Then there is my project with Mike Dennis, an author of noir mysteries whose writing I greatly respect. We’ve recently finished a proposal for “You Don’t Say,” a humorous word book that will be suitable for a reference book, casual reading, gift book and much more. We both put equal effort into working out our format, content, organization of the material, and much more. Mike and I write a monthly column of the same name for the Sisters in Crime/Southern Nevada newsletter, “On the Prowl”. After working on the column for several months, we knew we had the makings of a book and a wonderful topic for talks in many venues.

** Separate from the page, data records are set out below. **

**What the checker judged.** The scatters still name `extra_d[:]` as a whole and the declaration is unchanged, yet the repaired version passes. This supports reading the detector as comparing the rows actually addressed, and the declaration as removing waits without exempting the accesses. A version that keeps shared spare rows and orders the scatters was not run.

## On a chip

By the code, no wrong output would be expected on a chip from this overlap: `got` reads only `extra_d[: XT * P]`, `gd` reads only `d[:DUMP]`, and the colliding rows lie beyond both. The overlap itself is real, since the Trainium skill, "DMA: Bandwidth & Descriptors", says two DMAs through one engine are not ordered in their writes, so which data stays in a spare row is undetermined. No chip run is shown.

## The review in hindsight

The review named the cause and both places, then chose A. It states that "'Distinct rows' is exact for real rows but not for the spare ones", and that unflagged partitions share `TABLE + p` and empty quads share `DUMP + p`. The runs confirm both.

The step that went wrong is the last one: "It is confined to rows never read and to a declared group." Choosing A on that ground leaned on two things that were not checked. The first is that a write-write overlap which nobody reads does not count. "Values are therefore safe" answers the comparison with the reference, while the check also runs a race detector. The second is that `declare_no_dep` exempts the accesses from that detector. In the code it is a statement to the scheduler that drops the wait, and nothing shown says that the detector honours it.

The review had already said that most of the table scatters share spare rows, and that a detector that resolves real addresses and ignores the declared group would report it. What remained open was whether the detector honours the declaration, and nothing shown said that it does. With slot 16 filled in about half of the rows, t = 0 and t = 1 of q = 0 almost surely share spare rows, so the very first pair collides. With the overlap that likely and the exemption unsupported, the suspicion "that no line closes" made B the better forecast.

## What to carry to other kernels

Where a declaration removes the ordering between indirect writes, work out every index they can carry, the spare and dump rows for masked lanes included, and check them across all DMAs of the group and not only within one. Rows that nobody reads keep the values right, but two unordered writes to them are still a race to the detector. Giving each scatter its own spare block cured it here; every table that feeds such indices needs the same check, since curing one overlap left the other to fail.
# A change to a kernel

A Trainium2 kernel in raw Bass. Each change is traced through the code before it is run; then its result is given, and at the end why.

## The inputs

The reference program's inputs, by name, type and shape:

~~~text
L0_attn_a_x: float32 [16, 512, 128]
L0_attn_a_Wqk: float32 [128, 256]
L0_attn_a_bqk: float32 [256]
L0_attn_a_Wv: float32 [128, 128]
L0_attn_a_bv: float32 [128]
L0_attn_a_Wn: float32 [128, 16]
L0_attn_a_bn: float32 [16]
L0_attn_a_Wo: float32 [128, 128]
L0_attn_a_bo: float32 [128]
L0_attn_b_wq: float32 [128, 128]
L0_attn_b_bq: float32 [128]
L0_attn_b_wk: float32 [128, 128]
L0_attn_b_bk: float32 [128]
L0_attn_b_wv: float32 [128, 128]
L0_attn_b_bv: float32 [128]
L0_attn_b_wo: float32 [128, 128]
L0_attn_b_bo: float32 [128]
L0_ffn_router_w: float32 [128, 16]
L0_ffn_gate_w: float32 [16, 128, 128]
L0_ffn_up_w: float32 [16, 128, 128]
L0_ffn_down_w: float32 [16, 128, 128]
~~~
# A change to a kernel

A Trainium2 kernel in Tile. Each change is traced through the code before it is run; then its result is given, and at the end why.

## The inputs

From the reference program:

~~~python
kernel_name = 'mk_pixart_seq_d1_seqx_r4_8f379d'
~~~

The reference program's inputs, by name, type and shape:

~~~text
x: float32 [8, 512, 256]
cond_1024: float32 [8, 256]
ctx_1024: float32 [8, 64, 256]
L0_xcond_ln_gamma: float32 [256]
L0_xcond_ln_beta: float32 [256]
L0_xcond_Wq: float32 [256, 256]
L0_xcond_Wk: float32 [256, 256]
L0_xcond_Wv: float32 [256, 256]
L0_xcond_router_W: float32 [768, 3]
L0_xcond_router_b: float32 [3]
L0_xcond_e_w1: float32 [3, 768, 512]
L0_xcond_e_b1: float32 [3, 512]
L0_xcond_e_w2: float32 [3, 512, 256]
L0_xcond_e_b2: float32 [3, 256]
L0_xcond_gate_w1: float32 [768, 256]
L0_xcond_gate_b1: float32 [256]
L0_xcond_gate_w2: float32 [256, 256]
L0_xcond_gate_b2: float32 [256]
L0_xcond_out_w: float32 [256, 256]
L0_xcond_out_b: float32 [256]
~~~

Mike is the wordsmith between us, and I love to come up with ways to present the information. So, again, we both have our separate strengths. To sweeten the mix, my son-in-law is a brilliant illustrator, having done work for high profile publishers of books, magazines and newspapers. He created a killer rough cover for us, so we are ready to pitch it to publishers or agents and are hopeful to see this book in print.

We haven’t touched on the projects that I write on my own…books, stories and my column in, but I could go on forever. Suffice to say that I have two new books coming out under the Arliss Adams pseudonym, “Devil’s Dance” in August and “The Devil’s Due” in September. These are the first two books in my new “Twist of Fate” series and will be in all formats including audio. I have a novel, and anthology and a “how to” book in various stages of completion.

Thanks for the opportunity to share my underachieving nature with you.

2 comments: said...

Thanks so much for this interview, Janet. I've been asked so many times how I write with a partner.

If the guidelines are drawn in the beginning, and both parties stick to them, there can be many benefits like strengthened friendship, learning from each other, and much more.


Janet Rudolph said...

Thank, you, for being my guest.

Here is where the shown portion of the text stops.